One problem is that Jio does not look like a "next generation technology platform". In 2020, Jio talked up a dazzling list of investments across its "digital ecosystem" including in "smart devices, cloud and edge computing, big data analytics, artificial intelligence, Internet of Things, augmented and mixed reality and blockchain". Although Jio doesn't have legacy 3G infrastructure to manage like its rivals, it still makes 87% of its revenue and 94% of its EBITDA from its basic communications unit Reliance Jio Infocomm RELJ.NS rather than from digital services, per CLSA analysts.
What's more, Jio's customers spend less than Airtel's. Average revenue per user has grown 60% over the last five years to 209 rupees ($2.37) but that lags the 250 rupees Airtel's India users churn out. Airtel's EBITDA margin for India and South Asia is also higher than Jio's by a staggering 770 basis points and its current offerings in cloud and artificial intelligence services closely mirror its challenger's.
Nor does Jio appear to have delivered on its strategic ambitions. Meta's Facebook pumped $6 billion in for a 10% stake but Ambani - whose Reliance conglomerate is also the owner of India's biggest retailer - did not lure millions of small grocers to transact on the payments system on WhatsApp, the U.S. company's social messaging platform - as was widely expected.
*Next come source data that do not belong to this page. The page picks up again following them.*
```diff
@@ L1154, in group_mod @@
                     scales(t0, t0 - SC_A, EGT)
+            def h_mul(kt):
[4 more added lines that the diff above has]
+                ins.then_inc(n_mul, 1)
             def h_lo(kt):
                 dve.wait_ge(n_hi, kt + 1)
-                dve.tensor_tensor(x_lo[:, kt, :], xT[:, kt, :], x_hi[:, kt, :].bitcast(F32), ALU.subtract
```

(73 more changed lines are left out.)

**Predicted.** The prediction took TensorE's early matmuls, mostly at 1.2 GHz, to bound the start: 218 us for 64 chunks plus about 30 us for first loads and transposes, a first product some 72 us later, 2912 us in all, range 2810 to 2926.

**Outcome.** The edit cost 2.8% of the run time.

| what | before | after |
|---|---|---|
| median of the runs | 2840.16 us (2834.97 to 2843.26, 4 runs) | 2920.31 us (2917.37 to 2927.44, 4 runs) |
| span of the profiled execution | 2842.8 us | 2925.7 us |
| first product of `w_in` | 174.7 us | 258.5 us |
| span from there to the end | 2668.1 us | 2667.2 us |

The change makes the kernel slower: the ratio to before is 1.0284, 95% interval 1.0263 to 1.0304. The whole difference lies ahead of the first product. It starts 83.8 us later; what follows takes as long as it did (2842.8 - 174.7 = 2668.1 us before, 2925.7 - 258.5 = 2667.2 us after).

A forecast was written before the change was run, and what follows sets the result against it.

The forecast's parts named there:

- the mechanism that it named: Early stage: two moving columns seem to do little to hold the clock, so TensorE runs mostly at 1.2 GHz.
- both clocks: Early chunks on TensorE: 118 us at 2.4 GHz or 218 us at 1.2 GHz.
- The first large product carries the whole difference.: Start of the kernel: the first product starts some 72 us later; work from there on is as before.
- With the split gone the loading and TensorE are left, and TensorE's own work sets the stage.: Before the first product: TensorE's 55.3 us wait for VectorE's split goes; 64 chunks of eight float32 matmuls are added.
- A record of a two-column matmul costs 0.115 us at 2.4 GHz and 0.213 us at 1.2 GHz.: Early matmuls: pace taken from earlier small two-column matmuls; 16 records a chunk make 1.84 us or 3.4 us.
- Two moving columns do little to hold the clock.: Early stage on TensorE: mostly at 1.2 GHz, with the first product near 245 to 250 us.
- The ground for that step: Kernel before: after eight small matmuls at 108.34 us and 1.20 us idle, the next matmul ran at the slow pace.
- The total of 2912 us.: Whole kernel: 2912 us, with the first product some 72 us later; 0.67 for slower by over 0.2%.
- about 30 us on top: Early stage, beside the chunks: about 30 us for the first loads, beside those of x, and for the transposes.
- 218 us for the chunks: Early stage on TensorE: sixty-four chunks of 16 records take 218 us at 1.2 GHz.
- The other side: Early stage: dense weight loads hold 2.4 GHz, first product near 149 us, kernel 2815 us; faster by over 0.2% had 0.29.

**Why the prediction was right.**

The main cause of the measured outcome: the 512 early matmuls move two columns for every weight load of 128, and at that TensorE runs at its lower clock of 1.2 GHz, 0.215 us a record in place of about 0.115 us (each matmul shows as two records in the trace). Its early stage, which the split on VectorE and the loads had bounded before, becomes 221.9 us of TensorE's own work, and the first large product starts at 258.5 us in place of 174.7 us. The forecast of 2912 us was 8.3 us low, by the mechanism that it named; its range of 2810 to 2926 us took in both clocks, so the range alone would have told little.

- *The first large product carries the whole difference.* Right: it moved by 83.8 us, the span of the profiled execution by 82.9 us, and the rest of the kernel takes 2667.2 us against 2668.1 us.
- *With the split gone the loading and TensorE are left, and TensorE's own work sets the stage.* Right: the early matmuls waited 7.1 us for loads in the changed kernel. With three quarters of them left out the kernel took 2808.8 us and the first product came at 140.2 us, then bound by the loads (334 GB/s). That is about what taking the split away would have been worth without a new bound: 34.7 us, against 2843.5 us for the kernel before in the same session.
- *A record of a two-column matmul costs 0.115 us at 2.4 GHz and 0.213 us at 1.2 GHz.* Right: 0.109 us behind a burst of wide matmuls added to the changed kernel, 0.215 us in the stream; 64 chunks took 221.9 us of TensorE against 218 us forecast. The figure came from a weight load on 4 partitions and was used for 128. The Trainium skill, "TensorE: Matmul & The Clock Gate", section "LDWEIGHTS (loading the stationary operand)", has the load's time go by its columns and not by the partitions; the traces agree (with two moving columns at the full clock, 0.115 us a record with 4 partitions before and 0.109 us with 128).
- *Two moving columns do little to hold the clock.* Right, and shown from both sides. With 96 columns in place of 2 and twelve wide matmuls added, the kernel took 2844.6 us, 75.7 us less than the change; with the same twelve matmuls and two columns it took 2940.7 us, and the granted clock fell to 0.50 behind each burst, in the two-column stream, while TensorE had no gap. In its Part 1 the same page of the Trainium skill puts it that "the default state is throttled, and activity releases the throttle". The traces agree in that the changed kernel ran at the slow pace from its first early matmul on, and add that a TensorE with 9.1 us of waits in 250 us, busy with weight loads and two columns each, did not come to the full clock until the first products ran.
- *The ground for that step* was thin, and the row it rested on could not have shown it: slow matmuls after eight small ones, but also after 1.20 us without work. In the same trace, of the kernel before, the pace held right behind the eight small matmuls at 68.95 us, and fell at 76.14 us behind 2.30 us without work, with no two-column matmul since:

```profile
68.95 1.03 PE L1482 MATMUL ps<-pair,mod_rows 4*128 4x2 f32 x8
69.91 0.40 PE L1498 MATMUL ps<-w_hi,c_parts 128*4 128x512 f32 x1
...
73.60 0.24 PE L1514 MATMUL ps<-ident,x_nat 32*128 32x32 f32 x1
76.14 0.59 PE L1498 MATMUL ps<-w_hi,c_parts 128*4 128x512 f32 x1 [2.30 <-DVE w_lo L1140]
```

The rise of quick-commerce operations by Prosus-backed Swiggy SWIG.NS and Zomato-owner Eternal ETEA.NS killed Reliance Retail's 2022 attempt to enable grocery shopping through the messaging app. Similarly, Alphabet's Google GOOGL.O invested $4.5 billion in Jio but demand for the low-cost smartphone the duo launched in 2021 was weak; the telecom operator's wide reach didn't guarantee it a market.
Ambani's backers underestimated the strength of competition in India. They would have been better off if they had backed Bharti Airtel. Its shares have returned roughly 40% annually, including dividends, since 2020, significantly more than Jio looks set to deliver. Google enjoyed some of those spoils by hedging its bets: In 2022 it invested up to $1 billion in Jio's rival.
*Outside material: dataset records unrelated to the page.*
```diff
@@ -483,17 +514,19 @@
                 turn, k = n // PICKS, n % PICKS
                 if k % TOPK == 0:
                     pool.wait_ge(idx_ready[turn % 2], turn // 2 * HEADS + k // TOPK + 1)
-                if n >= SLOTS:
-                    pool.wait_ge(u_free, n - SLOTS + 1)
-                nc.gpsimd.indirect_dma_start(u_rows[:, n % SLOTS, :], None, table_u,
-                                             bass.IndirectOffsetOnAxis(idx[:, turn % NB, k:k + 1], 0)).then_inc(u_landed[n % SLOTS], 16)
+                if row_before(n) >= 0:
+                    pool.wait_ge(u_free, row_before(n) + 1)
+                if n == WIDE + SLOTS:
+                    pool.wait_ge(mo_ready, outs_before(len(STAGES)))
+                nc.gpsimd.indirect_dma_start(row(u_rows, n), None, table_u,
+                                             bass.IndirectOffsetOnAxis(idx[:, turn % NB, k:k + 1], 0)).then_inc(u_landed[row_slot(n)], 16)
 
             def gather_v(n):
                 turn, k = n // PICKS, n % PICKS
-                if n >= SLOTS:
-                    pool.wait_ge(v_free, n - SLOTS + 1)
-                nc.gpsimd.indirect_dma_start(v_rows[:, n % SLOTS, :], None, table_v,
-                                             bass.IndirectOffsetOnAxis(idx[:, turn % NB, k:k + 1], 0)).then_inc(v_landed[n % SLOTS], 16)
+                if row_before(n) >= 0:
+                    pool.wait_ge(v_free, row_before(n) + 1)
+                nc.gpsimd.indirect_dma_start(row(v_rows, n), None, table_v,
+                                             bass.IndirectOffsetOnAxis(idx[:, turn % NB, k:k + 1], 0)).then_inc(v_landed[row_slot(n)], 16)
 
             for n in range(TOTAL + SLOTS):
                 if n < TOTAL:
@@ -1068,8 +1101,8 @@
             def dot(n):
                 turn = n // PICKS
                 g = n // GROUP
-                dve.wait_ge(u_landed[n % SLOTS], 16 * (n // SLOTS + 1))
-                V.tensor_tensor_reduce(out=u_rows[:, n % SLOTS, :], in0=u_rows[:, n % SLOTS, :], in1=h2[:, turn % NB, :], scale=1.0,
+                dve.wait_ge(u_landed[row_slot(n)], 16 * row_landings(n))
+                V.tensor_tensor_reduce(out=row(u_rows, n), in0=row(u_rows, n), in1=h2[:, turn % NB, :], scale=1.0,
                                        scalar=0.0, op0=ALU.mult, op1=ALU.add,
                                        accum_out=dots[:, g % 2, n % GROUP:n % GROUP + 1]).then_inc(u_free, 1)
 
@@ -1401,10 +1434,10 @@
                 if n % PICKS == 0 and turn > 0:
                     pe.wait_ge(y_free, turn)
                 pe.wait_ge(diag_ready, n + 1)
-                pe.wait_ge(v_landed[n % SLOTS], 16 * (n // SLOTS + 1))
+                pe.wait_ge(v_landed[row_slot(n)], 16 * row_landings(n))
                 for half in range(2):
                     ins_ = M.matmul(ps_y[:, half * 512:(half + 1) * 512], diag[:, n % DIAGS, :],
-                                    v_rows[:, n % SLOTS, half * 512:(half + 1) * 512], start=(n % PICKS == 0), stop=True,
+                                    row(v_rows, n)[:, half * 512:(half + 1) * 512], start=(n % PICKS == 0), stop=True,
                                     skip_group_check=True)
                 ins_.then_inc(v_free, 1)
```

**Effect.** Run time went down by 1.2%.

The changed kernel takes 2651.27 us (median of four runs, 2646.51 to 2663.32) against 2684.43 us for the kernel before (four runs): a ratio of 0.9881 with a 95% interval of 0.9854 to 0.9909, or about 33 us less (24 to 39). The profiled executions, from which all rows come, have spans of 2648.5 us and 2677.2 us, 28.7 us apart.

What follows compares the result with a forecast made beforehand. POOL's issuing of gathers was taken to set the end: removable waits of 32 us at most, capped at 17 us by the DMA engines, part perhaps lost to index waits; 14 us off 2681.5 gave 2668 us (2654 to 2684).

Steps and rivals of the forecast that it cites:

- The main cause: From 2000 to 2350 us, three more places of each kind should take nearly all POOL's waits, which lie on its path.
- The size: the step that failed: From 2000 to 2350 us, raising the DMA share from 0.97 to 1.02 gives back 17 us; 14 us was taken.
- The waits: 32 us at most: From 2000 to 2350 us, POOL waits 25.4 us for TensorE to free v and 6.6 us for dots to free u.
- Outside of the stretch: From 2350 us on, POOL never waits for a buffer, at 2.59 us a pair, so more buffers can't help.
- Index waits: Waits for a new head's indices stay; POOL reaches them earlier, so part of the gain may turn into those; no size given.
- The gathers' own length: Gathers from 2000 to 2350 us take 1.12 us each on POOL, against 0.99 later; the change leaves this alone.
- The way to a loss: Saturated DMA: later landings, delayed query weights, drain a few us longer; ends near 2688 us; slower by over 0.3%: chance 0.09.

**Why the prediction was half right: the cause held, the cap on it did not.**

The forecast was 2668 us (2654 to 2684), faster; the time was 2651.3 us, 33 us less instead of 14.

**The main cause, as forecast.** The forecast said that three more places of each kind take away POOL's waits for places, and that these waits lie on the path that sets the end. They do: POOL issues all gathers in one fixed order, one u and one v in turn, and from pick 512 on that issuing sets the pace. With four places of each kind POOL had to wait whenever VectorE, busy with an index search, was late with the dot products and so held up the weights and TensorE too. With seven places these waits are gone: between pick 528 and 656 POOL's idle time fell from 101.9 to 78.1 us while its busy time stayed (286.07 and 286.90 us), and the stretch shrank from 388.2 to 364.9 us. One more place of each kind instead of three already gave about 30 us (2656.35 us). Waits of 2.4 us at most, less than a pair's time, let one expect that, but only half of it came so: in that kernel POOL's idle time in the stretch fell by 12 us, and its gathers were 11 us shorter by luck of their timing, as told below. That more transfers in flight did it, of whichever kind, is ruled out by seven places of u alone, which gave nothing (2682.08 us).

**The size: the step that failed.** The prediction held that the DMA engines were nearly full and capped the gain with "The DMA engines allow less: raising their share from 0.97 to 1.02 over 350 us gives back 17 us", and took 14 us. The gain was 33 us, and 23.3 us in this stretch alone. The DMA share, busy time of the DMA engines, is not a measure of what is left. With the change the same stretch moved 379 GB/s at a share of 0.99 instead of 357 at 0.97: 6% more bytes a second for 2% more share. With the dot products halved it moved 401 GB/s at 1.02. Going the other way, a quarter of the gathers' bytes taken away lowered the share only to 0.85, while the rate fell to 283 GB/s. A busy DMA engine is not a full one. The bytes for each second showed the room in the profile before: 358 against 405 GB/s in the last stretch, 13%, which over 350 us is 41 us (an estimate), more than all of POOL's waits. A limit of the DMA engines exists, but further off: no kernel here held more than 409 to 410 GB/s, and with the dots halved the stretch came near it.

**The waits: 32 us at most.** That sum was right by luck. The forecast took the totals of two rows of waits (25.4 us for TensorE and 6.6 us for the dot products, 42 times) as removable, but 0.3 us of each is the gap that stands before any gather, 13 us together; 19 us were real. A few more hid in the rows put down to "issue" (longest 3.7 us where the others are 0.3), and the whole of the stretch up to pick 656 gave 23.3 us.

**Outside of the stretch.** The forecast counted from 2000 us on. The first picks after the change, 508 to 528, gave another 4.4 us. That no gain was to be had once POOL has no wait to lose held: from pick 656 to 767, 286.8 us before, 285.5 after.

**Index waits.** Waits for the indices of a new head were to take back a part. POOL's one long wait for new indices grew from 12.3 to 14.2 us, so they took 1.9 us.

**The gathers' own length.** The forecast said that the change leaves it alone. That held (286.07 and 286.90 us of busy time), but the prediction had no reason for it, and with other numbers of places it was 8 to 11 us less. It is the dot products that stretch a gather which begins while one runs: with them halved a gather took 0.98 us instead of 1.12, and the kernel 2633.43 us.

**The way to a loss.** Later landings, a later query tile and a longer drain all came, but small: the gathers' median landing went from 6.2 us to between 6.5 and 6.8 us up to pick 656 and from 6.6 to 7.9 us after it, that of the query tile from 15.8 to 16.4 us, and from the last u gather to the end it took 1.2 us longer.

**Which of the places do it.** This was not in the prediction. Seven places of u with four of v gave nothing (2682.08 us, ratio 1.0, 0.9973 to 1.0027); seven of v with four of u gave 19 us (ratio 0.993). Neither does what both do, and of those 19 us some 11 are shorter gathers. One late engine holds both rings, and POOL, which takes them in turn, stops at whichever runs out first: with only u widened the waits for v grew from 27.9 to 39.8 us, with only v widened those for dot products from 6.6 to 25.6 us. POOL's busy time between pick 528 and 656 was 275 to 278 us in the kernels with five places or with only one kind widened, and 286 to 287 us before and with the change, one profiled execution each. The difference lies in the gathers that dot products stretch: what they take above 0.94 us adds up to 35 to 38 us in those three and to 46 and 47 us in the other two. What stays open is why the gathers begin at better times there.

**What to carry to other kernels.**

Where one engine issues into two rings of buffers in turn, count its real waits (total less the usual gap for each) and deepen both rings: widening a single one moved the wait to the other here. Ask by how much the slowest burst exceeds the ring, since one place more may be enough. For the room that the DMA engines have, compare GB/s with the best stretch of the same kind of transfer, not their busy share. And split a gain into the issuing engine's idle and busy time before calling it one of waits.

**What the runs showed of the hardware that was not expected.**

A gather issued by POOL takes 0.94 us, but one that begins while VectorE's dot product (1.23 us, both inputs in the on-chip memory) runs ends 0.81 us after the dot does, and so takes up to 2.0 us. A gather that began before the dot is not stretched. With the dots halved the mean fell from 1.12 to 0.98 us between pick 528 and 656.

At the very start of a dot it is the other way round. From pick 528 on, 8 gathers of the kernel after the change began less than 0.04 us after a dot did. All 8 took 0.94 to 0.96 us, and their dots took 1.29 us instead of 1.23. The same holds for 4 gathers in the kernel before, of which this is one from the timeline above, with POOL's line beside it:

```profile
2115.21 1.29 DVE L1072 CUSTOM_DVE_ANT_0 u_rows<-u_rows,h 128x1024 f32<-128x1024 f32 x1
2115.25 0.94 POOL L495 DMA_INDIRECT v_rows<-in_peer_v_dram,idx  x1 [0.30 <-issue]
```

If Jio's returns are underwhelming, crystallizing them will be tough too. Ambani will need to launch one of India's largest initial public offerings. If 5% of the company's outstanding shares swap hands at a $120 billion valuation, Jio's bankers would need to find new owners for $6 billion of stock. That would be far too much for India's capital markets to swallow: Hyundai Motor India's HYUN.NS 279 billion rupee offering in 2024 remains the country's largest IPO, followed by Life Insurance Corporation's LIFI.NS 210 billion rupee deal in 2022.
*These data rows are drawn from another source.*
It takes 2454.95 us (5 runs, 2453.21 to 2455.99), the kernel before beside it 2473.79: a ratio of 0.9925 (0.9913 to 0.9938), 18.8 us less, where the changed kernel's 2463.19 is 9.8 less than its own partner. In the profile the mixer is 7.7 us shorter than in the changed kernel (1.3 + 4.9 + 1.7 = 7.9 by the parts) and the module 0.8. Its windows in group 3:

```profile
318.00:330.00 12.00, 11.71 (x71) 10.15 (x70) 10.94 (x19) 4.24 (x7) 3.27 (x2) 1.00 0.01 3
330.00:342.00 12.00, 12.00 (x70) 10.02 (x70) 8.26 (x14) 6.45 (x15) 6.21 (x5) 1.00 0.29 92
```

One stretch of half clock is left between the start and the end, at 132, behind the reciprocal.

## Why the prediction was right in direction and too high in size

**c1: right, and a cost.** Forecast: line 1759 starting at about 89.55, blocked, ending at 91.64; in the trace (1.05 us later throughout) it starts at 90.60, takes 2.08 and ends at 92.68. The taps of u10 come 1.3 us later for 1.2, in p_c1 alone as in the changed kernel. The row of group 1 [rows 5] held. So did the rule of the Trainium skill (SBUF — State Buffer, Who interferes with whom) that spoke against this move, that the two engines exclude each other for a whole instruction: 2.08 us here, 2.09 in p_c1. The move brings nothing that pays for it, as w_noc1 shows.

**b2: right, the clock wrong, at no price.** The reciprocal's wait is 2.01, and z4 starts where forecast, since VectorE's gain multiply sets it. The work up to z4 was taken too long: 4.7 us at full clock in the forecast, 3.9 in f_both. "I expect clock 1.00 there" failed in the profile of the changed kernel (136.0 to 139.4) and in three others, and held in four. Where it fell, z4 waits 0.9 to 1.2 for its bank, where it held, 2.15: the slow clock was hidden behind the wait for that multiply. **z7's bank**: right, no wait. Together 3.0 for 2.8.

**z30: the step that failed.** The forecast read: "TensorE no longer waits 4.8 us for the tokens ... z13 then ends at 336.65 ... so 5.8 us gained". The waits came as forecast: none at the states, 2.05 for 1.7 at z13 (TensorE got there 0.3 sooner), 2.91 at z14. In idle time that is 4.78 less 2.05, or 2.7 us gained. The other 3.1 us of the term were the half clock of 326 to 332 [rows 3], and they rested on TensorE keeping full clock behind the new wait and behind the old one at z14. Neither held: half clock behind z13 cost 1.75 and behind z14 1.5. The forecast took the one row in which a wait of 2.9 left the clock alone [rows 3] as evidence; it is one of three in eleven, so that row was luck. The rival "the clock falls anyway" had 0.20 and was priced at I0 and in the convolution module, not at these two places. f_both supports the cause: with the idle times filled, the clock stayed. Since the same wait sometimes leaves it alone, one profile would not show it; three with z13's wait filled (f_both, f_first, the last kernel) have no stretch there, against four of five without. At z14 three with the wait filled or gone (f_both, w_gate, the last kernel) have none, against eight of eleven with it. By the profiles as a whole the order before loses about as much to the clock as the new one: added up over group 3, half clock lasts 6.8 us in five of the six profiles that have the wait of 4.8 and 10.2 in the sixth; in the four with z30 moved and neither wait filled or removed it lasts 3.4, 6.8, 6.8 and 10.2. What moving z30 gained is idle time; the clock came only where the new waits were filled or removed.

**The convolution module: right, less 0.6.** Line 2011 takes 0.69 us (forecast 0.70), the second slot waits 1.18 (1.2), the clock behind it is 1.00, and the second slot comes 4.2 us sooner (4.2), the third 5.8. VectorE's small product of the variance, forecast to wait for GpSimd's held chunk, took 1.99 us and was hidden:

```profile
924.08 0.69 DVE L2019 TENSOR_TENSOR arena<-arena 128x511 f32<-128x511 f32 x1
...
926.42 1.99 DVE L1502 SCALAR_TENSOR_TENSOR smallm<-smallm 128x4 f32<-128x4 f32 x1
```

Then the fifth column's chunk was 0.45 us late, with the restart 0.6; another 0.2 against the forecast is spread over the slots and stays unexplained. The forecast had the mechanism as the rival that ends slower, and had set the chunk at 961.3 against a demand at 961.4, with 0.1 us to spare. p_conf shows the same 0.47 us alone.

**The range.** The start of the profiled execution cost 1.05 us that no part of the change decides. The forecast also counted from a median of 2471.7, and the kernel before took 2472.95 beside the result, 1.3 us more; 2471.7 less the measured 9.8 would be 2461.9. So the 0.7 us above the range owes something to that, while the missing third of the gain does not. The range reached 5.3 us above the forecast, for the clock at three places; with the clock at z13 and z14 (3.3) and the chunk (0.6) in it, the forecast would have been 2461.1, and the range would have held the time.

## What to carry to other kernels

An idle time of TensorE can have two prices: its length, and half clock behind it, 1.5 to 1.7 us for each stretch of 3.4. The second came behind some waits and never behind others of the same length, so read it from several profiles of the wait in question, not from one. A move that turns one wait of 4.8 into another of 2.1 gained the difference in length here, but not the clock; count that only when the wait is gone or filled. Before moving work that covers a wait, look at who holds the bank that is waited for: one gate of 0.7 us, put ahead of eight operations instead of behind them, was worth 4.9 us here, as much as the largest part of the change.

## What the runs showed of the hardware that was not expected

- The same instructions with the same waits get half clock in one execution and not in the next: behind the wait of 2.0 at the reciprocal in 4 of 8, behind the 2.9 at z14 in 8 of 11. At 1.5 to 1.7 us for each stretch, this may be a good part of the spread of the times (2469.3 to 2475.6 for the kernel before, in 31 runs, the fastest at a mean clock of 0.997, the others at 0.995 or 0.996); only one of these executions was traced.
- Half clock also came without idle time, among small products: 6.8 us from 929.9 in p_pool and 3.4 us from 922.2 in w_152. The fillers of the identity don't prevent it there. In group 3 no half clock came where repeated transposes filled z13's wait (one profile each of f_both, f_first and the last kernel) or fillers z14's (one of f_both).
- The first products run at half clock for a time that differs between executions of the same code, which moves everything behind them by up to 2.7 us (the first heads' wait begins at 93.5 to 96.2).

Ambani could offer half the amount of stock or roughly $3 billion, using new rules from the Securities and Exchange Board of India but that would leave financial investors with billions of dollars of investments in Jio waiting for an exit; strategic investors, who may be willing to sit on their positions, bought about half of the $17 billion Jio initially raised.
Some of Jio's backers may still conclude that the investment was worth it. The dominance of family-led businesses in India often means that striking partnerships is increasingly seen as a matter of survival rather than choice for global companies and a way to protect themselves in the market. Global asset manager BlackRock BLK.N and China-founded online fast-fashion Shein are among others who are partnering with Ambani.
Yet an underwhelming payoff from Jio will strengthen the case for more scrutiny when foreign investors choose their local alliances in the future.
Follow Shritama Bose on LinkedIn and X.
CONTEXT NEWS
Reliance Industries will list its telecommunications unit by mid-2026, Chair Mukesh Ambani said at the conglomerate's annual shareholder meeting on August 29. "We are aiming to list Jio by the first-half of 2026, subject to all necessary approvals," he said.
Jio Platforms is targeting India's largest-ever initial public offering, IFR reported on September 5, citing unnamed bankers.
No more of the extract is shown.